Danièle Huillet è nata a Parigi il 1 maggio del 1936. Già da ragazza si appassiona all’arte del cinema. Non riesce a passare l’esame per entrare alla scuola di cinema dell’IDHEC perché si rifiuta di comporre l’elaborato d’esame su Manegès di Yves Allegret, un film che per lei non merita uno studio analitico. Nella seconda metà degli anni ’50 (non sappiamo esattamente quando) a Parigi conosce Jean-Marie Straub, giunto dall’Alsazia (è originario di Metz) con l’intenzione di fare un film su Bach (intenzione e progetto che, dopo dieci anni di meticolose ricerche condotte insieme, si concretizzerà, nel 1967, nella realizzazione di quello che rimane per molti il loro capolavoro assoluto, nonché uno dei film più grandi e alti della storia del cinema mondiale, Cronaca di Anna Magdalena Bach).
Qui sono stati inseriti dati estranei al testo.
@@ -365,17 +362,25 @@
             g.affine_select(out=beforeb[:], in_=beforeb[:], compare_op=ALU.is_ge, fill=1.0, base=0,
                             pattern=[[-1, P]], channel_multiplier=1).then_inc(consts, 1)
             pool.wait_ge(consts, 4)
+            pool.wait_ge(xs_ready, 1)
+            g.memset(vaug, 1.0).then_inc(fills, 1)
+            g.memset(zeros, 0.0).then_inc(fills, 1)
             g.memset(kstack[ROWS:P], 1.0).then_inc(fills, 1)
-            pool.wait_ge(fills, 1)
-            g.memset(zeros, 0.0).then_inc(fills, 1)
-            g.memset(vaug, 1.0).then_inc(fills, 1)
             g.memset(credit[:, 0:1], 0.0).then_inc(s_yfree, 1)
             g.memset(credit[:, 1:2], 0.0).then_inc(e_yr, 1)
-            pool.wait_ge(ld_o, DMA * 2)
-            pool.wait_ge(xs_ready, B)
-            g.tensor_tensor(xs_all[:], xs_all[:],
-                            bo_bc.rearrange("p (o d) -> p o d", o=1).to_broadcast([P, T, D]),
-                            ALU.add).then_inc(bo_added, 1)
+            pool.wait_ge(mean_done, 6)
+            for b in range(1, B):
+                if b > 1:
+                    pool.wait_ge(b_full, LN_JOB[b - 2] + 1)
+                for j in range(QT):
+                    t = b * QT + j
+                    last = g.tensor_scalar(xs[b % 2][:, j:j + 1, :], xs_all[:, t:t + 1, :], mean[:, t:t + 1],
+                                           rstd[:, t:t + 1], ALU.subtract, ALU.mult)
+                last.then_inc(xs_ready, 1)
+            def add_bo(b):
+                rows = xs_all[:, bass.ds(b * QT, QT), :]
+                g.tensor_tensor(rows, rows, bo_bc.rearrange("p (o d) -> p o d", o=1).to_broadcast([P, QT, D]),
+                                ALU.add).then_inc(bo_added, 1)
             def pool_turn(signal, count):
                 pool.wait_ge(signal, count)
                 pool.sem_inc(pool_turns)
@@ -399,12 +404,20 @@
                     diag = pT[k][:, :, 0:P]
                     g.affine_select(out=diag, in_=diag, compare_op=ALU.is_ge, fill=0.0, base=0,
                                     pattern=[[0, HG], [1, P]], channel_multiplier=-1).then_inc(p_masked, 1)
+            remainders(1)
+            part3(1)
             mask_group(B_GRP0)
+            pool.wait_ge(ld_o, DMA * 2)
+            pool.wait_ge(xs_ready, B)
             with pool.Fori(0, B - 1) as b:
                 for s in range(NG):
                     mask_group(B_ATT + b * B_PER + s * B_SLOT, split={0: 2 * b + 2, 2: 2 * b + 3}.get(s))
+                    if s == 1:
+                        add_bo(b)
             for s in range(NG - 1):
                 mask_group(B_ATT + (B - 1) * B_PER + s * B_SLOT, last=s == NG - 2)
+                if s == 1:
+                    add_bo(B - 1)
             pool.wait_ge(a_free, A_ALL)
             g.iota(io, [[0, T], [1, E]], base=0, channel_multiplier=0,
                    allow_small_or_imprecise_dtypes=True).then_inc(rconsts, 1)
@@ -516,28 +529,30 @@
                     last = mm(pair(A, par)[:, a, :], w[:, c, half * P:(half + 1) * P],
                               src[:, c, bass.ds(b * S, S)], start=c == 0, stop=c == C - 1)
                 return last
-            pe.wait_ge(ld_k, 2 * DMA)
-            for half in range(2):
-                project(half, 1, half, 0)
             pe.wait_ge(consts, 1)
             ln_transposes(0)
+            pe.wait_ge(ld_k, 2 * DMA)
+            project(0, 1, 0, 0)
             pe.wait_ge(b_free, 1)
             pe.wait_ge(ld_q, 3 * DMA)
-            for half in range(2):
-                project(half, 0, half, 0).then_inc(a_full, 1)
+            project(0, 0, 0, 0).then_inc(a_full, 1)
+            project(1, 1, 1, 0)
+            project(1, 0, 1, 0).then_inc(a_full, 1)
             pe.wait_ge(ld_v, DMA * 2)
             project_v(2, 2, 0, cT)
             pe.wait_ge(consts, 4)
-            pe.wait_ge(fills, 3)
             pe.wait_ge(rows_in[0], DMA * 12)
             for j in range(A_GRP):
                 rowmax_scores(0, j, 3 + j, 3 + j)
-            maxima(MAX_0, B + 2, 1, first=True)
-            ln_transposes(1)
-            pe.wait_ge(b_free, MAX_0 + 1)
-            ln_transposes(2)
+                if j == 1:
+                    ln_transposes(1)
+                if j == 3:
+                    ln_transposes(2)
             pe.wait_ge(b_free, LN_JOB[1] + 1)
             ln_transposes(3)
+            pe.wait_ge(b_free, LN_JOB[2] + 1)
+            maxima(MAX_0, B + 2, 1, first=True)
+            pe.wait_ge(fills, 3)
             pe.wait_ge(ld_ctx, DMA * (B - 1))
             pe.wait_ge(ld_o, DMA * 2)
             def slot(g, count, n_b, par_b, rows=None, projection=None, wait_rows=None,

Si sposano nel 1959, vivono a Monaco per dieci anni, e qui continuano a sognare e a progettare il film su Bach (temporaneamente accantonato per motivi finanziari), ma anche a girare i loro primi due film, nati sotto il segno della collaborazione con Heinrich Böll: Machorka Muff (1963, tratto da una novella del grande narratore di Colonia), il cortometraggio di esordio, con cui dimostrano già una maturità stilistica ragguardevole e una grande sapienza costruttiva, molto ammirata da Karl-Heinz Stockhausen; e il loro primo mediometraggio, Non riconciliati (1965, tratto da Biliardo delle nove e mezzo di Böll), un film straordinario per la tensione politico-morale perfettamente risolta in una struttura narrativa complessa e innovativa.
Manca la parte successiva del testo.